Validation of the cell culture monitoring using a Raman spectroscopy calibration model developed with artificially mixed samples and investigation of model learning methods using initial batch data.

Abstract

The development of calibration models using Raman spectra data has long been challenged owing to the substantial time and cost required for robust data acquisition. To reduce the number of experiments involving actual incubation, a calibration model development method was investigated by measuring artificially mixed samples. In this method, calibration datasets were prepared using spectra from artificially mixed samples with adjusted concentrations based on design of experiments. The precision of these calibration models was validated using the actual cell culture sample.
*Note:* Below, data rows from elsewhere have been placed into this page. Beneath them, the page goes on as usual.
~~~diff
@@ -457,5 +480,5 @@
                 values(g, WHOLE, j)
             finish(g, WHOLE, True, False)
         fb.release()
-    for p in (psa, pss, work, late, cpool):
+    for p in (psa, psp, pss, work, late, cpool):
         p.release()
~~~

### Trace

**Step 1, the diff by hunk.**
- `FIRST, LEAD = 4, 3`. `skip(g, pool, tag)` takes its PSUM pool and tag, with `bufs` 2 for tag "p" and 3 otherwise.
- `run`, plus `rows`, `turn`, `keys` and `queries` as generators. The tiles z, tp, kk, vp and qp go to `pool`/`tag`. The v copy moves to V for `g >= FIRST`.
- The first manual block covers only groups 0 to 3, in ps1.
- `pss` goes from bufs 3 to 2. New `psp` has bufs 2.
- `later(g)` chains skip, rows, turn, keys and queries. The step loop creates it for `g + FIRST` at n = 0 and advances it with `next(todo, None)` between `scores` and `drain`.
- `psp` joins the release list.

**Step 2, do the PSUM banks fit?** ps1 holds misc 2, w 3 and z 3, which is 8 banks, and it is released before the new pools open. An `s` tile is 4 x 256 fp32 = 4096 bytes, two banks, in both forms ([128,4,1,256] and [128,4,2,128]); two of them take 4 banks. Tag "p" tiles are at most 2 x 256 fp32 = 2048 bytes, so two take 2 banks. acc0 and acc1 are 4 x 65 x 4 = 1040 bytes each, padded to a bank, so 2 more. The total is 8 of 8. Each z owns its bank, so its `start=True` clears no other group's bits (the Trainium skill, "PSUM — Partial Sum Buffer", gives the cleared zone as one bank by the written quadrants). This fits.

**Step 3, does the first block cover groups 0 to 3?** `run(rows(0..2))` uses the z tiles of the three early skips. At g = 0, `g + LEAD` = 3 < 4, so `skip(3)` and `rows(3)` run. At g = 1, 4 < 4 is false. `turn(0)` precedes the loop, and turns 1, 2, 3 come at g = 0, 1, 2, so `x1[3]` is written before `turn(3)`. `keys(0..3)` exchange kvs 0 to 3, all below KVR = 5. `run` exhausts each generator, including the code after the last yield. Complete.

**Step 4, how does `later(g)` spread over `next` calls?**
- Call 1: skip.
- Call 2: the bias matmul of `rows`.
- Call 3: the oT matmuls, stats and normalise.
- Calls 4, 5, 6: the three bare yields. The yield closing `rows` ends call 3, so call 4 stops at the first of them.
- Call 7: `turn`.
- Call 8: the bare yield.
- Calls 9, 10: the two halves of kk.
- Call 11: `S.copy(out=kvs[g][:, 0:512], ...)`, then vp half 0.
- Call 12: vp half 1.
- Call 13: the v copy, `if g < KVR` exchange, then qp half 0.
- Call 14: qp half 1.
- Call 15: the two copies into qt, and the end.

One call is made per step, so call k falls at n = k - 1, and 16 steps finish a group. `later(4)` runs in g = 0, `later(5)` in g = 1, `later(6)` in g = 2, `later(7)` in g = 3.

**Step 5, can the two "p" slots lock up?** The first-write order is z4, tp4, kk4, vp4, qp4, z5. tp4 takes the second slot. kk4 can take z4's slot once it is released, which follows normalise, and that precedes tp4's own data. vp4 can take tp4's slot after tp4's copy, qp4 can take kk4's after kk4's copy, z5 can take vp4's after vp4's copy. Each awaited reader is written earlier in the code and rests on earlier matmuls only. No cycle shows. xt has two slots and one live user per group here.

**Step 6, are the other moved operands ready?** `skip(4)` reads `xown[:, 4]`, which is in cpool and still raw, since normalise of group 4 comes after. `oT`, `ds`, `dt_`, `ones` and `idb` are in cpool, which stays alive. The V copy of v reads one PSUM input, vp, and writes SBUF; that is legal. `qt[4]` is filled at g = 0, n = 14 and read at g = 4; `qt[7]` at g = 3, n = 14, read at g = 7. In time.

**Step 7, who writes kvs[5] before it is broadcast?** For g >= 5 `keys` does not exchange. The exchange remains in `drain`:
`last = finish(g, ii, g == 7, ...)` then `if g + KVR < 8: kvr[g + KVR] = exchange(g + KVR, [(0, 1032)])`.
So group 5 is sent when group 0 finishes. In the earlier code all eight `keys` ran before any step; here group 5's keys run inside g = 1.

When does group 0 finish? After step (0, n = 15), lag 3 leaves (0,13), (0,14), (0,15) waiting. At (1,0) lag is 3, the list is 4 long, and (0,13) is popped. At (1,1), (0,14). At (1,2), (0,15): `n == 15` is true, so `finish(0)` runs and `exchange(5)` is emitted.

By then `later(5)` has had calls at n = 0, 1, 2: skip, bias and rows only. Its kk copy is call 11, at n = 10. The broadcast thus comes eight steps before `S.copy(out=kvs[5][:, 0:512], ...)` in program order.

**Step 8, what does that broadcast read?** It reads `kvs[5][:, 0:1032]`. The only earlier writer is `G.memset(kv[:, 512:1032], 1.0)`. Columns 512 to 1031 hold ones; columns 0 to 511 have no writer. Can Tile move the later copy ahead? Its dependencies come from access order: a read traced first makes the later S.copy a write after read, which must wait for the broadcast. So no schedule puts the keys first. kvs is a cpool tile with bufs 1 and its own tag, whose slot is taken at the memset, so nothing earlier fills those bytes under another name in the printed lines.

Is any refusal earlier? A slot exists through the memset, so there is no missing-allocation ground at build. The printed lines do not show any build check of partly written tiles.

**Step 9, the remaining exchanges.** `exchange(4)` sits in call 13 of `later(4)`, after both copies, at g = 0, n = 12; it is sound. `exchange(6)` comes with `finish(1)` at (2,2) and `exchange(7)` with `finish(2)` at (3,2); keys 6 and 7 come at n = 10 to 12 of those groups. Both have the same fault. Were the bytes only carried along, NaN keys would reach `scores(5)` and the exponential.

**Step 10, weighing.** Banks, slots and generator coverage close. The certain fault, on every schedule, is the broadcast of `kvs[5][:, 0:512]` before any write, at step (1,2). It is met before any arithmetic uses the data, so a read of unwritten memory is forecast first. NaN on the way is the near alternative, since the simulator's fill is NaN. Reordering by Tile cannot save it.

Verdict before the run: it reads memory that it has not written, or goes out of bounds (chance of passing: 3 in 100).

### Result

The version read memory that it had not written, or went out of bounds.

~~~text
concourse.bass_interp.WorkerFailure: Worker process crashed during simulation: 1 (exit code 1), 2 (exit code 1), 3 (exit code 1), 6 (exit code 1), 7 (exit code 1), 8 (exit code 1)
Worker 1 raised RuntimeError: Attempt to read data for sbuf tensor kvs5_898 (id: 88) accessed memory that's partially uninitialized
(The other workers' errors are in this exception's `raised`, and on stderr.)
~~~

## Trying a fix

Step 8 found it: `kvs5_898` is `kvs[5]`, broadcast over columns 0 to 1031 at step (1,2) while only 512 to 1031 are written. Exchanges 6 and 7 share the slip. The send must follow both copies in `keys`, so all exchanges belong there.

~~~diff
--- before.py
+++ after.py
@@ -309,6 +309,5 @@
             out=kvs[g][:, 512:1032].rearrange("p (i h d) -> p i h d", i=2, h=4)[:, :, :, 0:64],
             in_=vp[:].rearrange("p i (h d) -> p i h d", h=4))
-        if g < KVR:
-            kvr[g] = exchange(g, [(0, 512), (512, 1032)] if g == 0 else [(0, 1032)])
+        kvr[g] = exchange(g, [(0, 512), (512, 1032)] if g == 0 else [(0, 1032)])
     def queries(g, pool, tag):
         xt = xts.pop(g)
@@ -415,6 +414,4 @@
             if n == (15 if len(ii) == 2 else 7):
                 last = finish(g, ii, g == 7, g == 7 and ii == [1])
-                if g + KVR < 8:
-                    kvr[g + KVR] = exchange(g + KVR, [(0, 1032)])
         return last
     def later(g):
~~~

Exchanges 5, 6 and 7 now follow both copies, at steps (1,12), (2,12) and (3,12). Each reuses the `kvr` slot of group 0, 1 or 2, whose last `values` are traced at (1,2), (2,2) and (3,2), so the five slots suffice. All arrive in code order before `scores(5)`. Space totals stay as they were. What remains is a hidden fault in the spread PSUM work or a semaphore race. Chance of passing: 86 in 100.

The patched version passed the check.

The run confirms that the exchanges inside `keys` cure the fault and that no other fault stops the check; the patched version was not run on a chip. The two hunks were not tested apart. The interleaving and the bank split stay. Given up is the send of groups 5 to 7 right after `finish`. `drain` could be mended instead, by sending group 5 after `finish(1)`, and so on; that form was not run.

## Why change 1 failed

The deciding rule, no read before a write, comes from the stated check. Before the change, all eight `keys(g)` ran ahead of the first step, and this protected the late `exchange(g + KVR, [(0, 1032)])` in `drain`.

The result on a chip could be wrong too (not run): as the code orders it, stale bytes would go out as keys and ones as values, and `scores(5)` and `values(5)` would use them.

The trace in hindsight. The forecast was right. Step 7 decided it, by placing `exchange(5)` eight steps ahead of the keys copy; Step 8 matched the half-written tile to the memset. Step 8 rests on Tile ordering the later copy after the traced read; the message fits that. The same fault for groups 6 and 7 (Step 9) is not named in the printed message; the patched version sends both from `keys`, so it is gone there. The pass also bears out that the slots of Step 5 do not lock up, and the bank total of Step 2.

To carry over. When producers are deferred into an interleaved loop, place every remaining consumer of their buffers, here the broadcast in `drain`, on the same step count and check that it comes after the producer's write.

The results showed that when the culture conditions were unchanged, the root mean square error of prediction (RMSEP) of glucose, lactate, and antibody concentrations was 0.34, 0.33, and 0.25g/L, respectively. Even when variables such as cell line or culture mediawere changed, the RMSEPs of glucose, lactate, and antibody concentrations remained within acceptable limits, demonstrating the robustness of the calibration models with artificially mixed samples. To further improve accuracy, a model training method for small datasets was also investigated. The spectral pretreatment conditions were optimized using error heat maps based on the first batch of each cell culture condition and applied these settings to the second and third batches. The RMSEPs improved for glucose, lactate, and antibody concentration, with values of 0.44, 0.19, and 0.18g/L under constant culture conditions, 0.37, 0.12, and 0.12g/L for different cell lines, and 0.26, 0.40, and 0.12g/L when the culture media was changed. These results indicated the efficacy of calibration modeling with artificially mixed samples for actual incubations under various conditions.